Andy Jakubowski, Head of Seeds R&D Digital at Syngenta, is excited about the possibilities that Pyrgos opens up.
Andrew Jakubowski Head of Seeds Digital R&D
Andrew Jakubowski Head of Seeds Digital R&D
“This is the next step in predictive breeding – an AI-powered crystal ball that helps our teams choose the right hybrids and place them in the environments we know they will perform, faster and more precisely than ever."
By integrating Pyrgos into Syngenta’s corn hybrid development, scientists and agronomists will be able to run predictions on batches of candidate genetics and immediately see which ones are likely to thrive in each target market or growing condition. Those insights will feed directly into decision making where teams compare options and select the best hybrids to advance through to the market.
Innovation with Real-World Benefits
Building Pyrgos was a truly global effort. Eric says: “This required working in a new way and joining up data to make it useful.” Data scientists, agronomists, plant breeders, and software and data engineers collaborated to ensure the model not only pushes the envelope of AI but also delivers actionable results on the ground.
Corn trialing is a crucial step in bringing the best hybrids to farmers, and Pyrgos is helping speed up this process.
Corn trialing is a crucial step in bringing the best hybrids to farmers, and Pyrgos is helping speed up this process.
The team has also emphasized interpretability – developing user-friendly visual tools so that researchers and agronomists can understand why Pyrgos predicts a certain outcome (for example, which specific weather factors or soil conditions are driving a hybrid’s projected performance). This transparency will help build confidence in the AI and enable experts to validate its suggestions with their own field knowledge.
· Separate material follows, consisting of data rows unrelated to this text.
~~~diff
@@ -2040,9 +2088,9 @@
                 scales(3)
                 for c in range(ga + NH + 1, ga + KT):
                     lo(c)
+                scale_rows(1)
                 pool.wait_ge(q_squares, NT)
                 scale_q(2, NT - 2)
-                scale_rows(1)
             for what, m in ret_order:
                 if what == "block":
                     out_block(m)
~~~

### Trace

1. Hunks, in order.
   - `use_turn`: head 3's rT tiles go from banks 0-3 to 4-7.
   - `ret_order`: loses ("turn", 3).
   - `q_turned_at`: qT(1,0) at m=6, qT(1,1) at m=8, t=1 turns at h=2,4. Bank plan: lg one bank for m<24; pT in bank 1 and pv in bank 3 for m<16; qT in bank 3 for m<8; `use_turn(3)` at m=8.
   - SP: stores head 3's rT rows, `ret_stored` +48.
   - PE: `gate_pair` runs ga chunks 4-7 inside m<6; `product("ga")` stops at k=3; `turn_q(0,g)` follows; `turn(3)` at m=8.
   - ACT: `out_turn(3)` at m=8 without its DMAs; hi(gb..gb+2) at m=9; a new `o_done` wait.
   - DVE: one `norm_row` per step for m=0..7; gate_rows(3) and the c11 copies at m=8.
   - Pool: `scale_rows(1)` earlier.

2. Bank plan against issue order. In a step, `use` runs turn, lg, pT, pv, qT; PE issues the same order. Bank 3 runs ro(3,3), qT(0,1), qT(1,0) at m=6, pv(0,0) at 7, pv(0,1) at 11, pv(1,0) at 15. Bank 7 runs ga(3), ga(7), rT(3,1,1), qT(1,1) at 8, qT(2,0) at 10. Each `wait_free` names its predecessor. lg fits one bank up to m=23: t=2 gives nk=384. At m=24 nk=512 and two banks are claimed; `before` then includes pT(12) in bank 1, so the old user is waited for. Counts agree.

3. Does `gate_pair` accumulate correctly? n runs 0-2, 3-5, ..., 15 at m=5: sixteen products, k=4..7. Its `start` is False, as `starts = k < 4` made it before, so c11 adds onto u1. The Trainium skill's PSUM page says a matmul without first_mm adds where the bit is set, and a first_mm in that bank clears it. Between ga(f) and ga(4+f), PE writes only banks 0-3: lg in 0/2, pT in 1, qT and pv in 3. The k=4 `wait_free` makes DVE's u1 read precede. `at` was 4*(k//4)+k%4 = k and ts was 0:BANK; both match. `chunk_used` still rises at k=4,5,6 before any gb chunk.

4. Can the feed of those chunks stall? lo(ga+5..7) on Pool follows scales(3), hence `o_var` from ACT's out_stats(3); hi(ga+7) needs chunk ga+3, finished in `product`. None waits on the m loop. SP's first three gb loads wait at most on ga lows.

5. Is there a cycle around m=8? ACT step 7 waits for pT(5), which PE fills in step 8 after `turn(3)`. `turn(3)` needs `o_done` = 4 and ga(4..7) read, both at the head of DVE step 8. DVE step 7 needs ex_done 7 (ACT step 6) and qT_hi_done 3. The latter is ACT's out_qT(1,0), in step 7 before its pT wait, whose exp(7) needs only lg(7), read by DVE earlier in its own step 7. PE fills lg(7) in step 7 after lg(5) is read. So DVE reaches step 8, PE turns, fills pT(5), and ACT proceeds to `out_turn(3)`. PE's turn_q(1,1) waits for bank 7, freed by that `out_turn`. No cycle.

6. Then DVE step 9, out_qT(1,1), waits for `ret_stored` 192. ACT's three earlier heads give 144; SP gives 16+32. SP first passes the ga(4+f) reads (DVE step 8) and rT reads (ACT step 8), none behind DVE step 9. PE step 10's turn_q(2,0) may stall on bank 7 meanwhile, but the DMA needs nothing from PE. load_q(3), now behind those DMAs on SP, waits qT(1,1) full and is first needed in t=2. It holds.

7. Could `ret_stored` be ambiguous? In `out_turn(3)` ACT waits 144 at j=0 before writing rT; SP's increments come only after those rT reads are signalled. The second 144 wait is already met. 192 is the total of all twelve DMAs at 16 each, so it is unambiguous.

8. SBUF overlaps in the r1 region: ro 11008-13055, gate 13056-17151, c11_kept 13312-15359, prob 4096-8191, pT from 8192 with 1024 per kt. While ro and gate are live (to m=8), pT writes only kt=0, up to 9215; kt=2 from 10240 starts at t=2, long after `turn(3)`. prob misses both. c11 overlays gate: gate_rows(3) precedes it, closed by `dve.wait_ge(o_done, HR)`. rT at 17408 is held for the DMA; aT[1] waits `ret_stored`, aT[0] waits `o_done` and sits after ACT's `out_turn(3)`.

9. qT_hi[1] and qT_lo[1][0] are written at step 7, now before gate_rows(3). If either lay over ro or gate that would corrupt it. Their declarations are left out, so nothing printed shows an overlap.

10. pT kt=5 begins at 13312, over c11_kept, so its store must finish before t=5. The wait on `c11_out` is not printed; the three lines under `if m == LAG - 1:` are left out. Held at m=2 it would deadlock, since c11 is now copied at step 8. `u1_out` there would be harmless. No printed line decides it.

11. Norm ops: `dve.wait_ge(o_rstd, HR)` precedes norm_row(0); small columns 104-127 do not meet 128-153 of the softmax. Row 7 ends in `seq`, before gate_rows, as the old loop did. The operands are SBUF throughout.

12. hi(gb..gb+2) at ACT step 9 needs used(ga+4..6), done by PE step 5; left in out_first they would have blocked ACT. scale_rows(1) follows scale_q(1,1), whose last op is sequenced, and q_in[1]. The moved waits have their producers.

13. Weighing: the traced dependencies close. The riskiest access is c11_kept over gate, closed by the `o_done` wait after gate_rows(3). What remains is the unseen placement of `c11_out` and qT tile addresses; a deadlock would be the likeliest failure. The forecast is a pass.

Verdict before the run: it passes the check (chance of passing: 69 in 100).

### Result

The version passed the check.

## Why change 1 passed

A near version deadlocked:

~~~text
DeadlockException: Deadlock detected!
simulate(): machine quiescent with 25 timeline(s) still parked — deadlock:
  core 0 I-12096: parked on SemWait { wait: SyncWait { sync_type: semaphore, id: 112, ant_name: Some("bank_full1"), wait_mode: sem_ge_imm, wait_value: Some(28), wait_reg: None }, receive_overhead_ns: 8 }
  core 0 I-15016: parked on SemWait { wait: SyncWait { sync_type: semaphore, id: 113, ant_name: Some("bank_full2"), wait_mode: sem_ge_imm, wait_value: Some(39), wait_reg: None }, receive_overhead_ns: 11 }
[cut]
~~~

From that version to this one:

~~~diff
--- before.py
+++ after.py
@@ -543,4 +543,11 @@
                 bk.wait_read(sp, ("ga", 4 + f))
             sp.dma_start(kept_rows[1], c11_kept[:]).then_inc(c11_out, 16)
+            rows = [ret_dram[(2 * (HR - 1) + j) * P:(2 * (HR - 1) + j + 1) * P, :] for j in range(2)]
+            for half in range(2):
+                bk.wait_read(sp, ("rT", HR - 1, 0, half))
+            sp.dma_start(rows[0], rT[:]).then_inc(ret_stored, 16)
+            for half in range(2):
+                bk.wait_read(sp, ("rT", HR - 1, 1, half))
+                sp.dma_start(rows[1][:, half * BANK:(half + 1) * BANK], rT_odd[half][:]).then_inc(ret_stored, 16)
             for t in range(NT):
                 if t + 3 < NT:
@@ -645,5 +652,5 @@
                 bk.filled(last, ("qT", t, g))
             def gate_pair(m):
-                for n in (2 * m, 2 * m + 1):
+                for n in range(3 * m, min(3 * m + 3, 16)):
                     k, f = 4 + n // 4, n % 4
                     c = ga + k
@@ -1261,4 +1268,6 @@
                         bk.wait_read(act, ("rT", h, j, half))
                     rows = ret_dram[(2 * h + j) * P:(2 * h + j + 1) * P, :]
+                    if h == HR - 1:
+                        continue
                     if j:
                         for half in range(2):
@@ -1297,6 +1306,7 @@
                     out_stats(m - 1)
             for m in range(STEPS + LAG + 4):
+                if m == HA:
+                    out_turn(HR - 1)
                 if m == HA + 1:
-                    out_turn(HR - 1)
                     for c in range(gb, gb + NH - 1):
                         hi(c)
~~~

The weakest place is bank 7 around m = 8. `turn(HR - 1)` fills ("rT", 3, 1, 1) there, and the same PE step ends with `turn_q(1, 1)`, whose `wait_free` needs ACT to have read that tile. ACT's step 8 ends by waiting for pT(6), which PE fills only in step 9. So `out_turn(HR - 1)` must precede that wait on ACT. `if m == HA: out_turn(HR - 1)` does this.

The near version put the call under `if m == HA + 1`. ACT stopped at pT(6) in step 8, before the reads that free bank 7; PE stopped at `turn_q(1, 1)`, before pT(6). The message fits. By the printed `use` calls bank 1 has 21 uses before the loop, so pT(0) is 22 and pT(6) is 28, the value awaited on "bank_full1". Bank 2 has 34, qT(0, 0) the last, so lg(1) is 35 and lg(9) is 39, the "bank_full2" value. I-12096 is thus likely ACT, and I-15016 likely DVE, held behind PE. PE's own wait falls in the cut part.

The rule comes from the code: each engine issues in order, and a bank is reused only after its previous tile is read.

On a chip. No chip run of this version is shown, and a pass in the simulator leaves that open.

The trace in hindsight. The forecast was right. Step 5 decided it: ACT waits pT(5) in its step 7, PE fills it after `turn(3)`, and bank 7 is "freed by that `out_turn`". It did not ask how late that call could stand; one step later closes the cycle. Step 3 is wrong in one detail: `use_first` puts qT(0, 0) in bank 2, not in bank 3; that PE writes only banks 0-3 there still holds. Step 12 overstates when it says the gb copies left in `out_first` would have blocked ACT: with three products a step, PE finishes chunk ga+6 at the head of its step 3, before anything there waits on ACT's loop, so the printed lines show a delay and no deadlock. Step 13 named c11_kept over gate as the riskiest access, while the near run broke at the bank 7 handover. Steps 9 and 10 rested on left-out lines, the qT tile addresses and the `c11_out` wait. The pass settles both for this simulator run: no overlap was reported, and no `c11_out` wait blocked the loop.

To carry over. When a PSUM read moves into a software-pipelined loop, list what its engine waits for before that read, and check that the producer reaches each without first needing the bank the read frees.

“This project shows the power of pooling our data globally and applying state-of-the-art AI,” says Eric. “By making the most of our unique data, we’re uncovering the interplay between genetics and environment on a level that hasn’t been seen before.”
Thanks to Pyrgos, experts can make better decisions about hybrid performance and get the best vareities to farmers no matter the environment they grow in.
Thanks to Pyrgos, experts can make better decisions about hybrid performance and get the best vareities to farmers no matter the environment they grow in.
For farmers and customers, the promise of Pyrgos is better hybrids coming to market faster, with more tailored recommendations to get the best possible outcomes.
By making a major leap forward towards cracking the code on GxExM interactions Syngenta can develop crop products that are more precisely matched to local growing conditions, leading to better and more reliable performance in the field.